Read Of Dice and Men: The Story of Dungeons & Dragons and The People Who Online
Authors: David M. Ewalt
Even the Christian pamphleteer Jack Chick piled on: In his comic-book tract
Dark Dungeons,
a young girl is inducted into a witches’ coven after undergoing “
intense occult training through D&D.” She later learns real magic and casts a “mind bondage” spell on her father, forcing him to buy her $200 worth of D&D manuals.
D&D wasn’t the first game to get this treatment. Religious extremists have attempted to ban chess repeatedly over the ages, from the prophet Muhammad’s cousin Ali ibn Abu Talib, who ruled the Islamic caliphate in the seventh century, to the Afghan Taliban, who tried as recently as the twentieth century. But that must have provided little consolation to Gary Gygax, who received the brunt of the attacks. The former shoe repairman turned game designer was painted as some kind of satanic, child-corrupting madman and even received death threats. For a period in the early 1980s, Gygax had to employ a bodyguard.
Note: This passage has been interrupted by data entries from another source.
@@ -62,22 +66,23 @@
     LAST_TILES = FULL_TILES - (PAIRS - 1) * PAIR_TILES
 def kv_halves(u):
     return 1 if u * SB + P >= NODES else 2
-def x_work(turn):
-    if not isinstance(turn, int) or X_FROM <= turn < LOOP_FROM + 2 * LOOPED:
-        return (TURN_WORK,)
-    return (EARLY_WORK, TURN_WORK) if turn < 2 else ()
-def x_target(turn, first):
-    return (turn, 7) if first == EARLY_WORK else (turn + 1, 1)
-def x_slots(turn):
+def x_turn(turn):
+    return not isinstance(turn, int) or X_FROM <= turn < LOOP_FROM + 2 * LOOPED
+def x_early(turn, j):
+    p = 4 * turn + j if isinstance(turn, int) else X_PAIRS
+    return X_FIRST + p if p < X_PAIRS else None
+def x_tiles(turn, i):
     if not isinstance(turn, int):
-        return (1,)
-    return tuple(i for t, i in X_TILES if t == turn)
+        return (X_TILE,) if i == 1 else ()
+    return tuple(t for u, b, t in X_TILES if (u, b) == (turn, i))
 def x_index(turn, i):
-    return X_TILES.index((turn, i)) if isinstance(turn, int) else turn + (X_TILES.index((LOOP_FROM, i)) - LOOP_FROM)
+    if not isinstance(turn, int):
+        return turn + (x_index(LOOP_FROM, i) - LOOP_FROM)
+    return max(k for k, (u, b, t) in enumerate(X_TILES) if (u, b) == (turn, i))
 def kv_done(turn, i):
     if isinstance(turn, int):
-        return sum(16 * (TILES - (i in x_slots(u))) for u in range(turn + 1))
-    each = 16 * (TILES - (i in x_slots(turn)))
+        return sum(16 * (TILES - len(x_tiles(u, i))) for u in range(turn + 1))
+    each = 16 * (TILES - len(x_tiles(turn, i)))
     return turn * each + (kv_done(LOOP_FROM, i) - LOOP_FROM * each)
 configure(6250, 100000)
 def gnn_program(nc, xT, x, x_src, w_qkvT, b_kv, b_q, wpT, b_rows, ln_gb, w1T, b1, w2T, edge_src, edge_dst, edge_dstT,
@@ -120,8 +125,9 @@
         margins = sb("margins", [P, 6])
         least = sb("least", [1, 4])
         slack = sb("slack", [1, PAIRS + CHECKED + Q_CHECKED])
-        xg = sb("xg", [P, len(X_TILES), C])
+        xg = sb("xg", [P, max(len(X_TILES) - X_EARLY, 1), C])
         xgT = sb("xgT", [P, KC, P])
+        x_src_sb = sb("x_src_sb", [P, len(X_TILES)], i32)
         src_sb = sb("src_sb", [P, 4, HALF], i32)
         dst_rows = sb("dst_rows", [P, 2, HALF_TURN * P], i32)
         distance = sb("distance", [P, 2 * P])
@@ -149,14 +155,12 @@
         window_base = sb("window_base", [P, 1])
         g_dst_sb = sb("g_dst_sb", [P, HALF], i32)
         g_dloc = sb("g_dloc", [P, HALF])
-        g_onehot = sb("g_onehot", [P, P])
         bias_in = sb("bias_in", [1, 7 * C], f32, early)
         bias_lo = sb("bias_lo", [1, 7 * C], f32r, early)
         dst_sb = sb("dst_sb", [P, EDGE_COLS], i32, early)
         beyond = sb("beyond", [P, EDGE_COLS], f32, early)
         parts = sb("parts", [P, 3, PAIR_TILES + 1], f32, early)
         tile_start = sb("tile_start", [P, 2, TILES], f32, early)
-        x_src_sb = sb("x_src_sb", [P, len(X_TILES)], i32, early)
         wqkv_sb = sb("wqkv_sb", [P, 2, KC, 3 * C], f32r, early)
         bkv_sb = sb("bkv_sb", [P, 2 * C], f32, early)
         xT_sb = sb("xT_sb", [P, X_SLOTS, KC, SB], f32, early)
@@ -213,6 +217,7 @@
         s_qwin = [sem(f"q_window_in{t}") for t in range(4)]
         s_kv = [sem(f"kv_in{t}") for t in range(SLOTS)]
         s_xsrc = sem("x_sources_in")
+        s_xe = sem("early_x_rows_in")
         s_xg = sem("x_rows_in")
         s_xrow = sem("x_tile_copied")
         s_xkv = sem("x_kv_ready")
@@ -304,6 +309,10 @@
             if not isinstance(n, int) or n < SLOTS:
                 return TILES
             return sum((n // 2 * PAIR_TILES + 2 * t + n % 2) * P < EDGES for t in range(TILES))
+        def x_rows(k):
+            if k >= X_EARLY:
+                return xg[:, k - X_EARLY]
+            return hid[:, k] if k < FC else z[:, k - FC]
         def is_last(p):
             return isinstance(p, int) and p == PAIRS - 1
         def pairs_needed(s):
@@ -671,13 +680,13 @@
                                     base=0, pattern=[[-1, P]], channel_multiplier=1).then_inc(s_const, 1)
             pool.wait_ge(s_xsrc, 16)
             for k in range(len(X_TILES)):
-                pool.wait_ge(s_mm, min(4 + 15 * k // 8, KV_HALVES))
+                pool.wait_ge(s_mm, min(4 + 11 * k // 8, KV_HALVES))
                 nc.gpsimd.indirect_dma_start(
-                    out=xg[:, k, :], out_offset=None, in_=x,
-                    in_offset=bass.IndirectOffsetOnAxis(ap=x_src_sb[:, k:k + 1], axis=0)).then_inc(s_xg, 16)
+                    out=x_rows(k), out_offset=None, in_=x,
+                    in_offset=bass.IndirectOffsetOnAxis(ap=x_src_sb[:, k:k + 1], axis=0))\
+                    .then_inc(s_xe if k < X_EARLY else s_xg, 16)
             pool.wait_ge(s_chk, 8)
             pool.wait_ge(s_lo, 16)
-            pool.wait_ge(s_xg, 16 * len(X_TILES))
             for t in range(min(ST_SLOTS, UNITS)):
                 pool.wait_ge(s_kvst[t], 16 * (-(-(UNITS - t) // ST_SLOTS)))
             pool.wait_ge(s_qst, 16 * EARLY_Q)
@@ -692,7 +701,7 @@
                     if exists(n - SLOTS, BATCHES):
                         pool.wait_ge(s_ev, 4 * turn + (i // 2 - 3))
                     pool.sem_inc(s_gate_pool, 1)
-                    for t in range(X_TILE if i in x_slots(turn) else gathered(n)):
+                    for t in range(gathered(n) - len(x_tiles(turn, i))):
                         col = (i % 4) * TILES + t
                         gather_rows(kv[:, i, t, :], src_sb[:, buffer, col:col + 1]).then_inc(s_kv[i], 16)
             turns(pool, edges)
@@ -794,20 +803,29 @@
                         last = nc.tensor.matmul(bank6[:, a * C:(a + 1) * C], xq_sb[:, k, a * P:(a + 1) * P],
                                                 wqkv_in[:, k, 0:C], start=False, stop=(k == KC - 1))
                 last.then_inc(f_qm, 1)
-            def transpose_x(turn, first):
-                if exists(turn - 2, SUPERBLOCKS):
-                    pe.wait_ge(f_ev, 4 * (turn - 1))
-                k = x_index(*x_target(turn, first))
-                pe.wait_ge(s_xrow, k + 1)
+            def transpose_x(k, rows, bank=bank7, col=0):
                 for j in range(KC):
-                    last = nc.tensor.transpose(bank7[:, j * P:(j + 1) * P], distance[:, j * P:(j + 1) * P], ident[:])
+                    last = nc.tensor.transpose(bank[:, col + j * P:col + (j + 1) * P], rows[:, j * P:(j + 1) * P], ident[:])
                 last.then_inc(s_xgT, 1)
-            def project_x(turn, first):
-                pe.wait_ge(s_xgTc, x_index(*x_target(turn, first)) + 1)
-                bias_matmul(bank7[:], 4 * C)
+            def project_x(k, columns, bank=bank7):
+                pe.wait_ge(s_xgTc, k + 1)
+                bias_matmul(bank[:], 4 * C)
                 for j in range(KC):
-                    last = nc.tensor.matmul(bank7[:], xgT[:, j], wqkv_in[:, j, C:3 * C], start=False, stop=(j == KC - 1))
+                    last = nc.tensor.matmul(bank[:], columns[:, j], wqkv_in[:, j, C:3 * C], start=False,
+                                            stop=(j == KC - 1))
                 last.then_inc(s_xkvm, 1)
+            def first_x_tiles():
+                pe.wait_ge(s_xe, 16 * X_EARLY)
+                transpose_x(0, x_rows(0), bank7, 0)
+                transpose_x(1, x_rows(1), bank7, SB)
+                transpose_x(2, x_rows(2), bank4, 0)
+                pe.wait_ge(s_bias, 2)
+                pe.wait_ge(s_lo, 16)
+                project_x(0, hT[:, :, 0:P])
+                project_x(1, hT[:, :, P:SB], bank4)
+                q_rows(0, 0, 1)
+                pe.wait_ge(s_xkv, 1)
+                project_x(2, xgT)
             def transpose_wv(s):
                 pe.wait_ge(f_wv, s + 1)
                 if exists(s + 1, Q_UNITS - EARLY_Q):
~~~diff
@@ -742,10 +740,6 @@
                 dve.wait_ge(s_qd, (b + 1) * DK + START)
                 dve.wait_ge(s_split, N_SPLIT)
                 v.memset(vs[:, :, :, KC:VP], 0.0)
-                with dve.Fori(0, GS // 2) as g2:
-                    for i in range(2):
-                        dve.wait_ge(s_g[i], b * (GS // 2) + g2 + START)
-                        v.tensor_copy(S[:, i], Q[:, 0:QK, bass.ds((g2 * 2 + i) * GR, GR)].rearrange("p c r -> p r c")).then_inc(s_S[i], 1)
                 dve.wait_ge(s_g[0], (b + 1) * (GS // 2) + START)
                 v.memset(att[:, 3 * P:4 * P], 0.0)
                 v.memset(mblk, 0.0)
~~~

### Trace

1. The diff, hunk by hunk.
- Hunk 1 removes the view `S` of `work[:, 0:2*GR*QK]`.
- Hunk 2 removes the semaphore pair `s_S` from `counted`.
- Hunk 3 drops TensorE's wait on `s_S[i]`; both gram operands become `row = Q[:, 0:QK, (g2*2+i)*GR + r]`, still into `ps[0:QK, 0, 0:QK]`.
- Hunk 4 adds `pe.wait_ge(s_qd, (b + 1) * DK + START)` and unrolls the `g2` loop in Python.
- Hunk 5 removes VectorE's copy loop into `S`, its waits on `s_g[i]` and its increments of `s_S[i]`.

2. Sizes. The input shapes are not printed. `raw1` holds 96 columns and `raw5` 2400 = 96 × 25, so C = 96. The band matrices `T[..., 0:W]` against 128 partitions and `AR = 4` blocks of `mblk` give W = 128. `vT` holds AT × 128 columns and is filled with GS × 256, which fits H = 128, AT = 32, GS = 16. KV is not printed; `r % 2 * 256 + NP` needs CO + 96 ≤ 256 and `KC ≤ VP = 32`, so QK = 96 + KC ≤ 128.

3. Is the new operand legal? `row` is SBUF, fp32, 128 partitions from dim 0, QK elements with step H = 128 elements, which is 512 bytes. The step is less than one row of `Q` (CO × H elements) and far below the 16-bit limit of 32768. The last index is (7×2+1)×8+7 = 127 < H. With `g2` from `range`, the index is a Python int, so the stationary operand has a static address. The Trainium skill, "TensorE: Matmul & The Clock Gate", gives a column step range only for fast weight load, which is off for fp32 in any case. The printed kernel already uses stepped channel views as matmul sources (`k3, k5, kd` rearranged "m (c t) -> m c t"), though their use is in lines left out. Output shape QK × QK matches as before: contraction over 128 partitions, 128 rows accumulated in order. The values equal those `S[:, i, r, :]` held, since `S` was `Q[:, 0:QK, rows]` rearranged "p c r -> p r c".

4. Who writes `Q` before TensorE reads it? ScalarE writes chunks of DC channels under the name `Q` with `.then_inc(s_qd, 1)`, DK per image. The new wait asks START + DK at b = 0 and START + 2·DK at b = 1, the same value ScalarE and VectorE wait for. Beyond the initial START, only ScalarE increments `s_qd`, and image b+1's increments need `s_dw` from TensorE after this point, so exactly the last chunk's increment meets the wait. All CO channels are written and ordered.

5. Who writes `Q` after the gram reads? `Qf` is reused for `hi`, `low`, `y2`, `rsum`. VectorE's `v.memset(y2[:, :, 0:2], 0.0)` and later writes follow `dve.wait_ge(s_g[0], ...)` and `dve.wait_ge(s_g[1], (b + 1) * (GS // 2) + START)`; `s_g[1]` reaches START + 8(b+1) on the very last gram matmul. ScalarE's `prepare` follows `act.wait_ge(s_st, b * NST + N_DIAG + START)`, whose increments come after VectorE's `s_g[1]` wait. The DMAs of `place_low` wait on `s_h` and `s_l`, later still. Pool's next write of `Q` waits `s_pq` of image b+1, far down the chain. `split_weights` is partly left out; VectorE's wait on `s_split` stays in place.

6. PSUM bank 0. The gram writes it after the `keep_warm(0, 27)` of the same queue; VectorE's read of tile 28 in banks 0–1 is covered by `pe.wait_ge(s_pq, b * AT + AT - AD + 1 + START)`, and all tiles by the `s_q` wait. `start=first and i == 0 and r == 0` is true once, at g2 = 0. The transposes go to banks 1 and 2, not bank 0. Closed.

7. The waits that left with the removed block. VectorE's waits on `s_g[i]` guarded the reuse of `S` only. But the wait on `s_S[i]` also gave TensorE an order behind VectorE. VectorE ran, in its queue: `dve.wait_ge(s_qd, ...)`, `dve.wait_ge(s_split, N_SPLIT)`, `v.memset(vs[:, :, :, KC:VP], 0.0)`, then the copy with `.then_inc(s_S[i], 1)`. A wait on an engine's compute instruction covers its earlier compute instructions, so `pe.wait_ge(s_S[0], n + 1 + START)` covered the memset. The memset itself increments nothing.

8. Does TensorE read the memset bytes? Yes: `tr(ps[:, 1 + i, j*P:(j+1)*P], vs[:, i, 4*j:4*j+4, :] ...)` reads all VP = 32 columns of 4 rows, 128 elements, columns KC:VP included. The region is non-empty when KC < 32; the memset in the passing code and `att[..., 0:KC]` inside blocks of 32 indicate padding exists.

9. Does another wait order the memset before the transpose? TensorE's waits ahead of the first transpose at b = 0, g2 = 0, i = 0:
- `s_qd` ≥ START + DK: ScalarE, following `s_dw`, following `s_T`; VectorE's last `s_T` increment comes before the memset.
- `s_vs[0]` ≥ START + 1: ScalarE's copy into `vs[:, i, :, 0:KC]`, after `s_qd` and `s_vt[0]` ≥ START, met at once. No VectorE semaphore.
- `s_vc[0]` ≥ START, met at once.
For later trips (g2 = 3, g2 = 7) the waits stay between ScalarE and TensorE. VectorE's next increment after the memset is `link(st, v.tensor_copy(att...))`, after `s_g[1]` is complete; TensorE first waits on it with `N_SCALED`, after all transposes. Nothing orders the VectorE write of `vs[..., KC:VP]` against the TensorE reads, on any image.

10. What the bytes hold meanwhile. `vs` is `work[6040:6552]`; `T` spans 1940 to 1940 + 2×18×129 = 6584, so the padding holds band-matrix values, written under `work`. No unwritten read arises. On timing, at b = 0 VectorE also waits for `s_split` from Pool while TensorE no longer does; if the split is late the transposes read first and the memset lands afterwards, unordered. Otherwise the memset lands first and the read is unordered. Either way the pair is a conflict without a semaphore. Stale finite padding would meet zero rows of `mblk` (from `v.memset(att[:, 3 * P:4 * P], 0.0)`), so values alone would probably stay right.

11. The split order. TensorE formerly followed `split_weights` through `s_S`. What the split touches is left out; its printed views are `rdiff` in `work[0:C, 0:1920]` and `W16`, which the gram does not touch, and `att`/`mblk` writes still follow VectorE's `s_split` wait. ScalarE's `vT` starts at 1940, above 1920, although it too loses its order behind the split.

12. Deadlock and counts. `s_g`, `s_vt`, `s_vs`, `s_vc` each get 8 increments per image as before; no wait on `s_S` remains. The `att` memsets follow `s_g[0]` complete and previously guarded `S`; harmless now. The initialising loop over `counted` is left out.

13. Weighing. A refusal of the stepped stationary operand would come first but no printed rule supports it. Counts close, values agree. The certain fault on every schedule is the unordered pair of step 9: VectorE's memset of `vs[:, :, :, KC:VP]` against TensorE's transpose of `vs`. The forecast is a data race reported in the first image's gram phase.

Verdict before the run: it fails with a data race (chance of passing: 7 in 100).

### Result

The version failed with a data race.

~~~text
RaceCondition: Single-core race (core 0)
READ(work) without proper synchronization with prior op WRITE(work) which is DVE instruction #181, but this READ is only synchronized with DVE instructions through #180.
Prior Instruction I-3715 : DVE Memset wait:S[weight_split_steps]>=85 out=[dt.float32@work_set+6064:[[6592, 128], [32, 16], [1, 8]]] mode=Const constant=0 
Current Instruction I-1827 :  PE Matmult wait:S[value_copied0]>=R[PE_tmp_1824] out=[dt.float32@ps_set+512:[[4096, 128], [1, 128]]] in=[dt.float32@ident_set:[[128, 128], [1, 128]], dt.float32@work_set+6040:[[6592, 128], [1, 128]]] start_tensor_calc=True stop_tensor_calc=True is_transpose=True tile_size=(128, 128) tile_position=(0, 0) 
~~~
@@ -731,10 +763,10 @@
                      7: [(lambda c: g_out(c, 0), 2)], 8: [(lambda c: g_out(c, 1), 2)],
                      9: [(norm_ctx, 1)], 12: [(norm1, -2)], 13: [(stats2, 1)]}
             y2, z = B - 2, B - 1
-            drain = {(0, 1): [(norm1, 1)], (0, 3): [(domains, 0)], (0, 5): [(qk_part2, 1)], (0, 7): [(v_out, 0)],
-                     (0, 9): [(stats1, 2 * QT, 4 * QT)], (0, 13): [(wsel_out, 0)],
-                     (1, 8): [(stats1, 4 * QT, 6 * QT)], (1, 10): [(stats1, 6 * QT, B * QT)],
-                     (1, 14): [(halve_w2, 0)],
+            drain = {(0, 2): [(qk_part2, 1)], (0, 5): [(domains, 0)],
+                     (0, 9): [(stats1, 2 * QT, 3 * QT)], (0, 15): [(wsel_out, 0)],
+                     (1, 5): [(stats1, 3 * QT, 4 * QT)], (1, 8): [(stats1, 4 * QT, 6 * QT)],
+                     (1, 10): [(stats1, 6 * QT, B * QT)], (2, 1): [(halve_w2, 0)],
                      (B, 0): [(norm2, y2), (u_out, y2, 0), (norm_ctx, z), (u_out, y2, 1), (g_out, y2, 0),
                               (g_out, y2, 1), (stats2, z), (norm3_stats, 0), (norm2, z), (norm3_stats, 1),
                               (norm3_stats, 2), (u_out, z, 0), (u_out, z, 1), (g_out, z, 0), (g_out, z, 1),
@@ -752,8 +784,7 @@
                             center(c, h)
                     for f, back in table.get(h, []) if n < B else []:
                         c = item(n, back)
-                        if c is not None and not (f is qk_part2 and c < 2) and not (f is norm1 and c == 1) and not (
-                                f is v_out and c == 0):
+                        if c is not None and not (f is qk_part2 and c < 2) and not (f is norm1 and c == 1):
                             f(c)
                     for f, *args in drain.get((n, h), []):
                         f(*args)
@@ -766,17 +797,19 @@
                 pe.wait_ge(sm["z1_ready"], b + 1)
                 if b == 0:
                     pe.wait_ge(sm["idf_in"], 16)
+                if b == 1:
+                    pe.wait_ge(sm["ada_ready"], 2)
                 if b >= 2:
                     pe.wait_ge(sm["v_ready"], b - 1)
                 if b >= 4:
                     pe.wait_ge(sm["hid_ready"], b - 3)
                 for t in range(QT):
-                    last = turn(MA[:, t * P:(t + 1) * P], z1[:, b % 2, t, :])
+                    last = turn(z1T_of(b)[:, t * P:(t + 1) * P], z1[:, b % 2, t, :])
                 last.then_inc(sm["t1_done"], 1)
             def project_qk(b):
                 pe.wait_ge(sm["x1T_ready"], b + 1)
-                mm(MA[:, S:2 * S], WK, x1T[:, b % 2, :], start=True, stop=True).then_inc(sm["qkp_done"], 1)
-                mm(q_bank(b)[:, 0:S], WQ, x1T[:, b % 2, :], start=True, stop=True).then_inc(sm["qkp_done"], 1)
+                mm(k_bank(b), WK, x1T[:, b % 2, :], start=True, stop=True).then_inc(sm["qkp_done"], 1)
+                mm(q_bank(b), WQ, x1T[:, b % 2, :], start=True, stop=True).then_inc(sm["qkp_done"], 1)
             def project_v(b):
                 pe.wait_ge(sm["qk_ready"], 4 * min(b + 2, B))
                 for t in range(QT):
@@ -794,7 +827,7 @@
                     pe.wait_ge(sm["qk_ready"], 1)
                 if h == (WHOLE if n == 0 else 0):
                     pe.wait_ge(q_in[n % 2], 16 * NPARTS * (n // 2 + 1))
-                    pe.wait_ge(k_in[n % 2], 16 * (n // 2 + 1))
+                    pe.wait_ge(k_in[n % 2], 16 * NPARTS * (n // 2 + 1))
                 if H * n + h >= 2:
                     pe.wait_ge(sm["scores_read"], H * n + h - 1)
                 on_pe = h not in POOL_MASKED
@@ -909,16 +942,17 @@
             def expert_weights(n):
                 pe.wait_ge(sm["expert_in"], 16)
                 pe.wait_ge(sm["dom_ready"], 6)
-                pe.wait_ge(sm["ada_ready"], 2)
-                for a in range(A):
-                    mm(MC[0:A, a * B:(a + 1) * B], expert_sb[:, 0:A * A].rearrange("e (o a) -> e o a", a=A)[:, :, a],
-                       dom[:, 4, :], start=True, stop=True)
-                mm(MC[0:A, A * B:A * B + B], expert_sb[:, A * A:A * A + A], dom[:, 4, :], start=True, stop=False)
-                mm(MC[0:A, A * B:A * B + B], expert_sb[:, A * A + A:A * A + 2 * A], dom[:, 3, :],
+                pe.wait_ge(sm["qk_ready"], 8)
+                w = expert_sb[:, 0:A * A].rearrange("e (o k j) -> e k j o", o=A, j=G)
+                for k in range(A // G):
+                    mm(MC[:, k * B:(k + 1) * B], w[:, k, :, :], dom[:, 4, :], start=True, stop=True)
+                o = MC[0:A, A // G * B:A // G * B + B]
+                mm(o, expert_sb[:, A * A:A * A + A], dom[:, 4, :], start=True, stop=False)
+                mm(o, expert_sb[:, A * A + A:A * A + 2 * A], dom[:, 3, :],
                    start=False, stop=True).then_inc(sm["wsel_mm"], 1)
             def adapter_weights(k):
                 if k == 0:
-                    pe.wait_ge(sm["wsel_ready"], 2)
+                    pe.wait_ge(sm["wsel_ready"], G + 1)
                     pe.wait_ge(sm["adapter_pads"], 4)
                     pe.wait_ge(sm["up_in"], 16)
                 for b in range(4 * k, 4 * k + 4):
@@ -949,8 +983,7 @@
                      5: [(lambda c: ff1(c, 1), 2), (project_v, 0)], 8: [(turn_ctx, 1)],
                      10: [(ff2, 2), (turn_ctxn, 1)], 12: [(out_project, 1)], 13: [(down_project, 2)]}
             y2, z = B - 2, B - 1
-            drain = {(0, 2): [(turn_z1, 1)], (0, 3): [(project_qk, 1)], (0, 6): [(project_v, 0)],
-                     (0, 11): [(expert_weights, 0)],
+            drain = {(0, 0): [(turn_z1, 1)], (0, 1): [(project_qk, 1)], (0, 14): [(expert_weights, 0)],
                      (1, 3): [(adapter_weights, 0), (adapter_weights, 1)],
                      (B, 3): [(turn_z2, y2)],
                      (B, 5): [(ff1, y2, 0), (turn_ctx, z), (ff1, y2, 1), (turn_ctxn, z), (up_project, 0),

Still, he tried not to take it personally. “
I think I understood their motivations,” he told an interviewer in 2004. “Some of them were very sincere—their ignorance was sincere. The poor woman who started BADD said in her first interview in the newspaper that she hadn’t known her son was playing D&D for two years. I mean, that’s a serious failure of parenting. Clearly she was transferring blame for her own failure to a game. It was sad.”
Even during the worst of the satanic panic, D&D prospered. In 1980, TSR expanded its operations into a new office and warehouse, and launched a subsidiary company in the UK. New products included
World of Greyhawk,
a comprehensive guide to Gygax’s home campaign that covered everything from geography to the names of days
of the week.
4
A new spy-themed role-playing game called Top Secret even caused a panic all of its own: In the summer of 1980, the FBI showed up at TSR’s headquarters after a Lake Geneva resident happened across an out-of-context TSR memo describing an assassination and turned it over to the police.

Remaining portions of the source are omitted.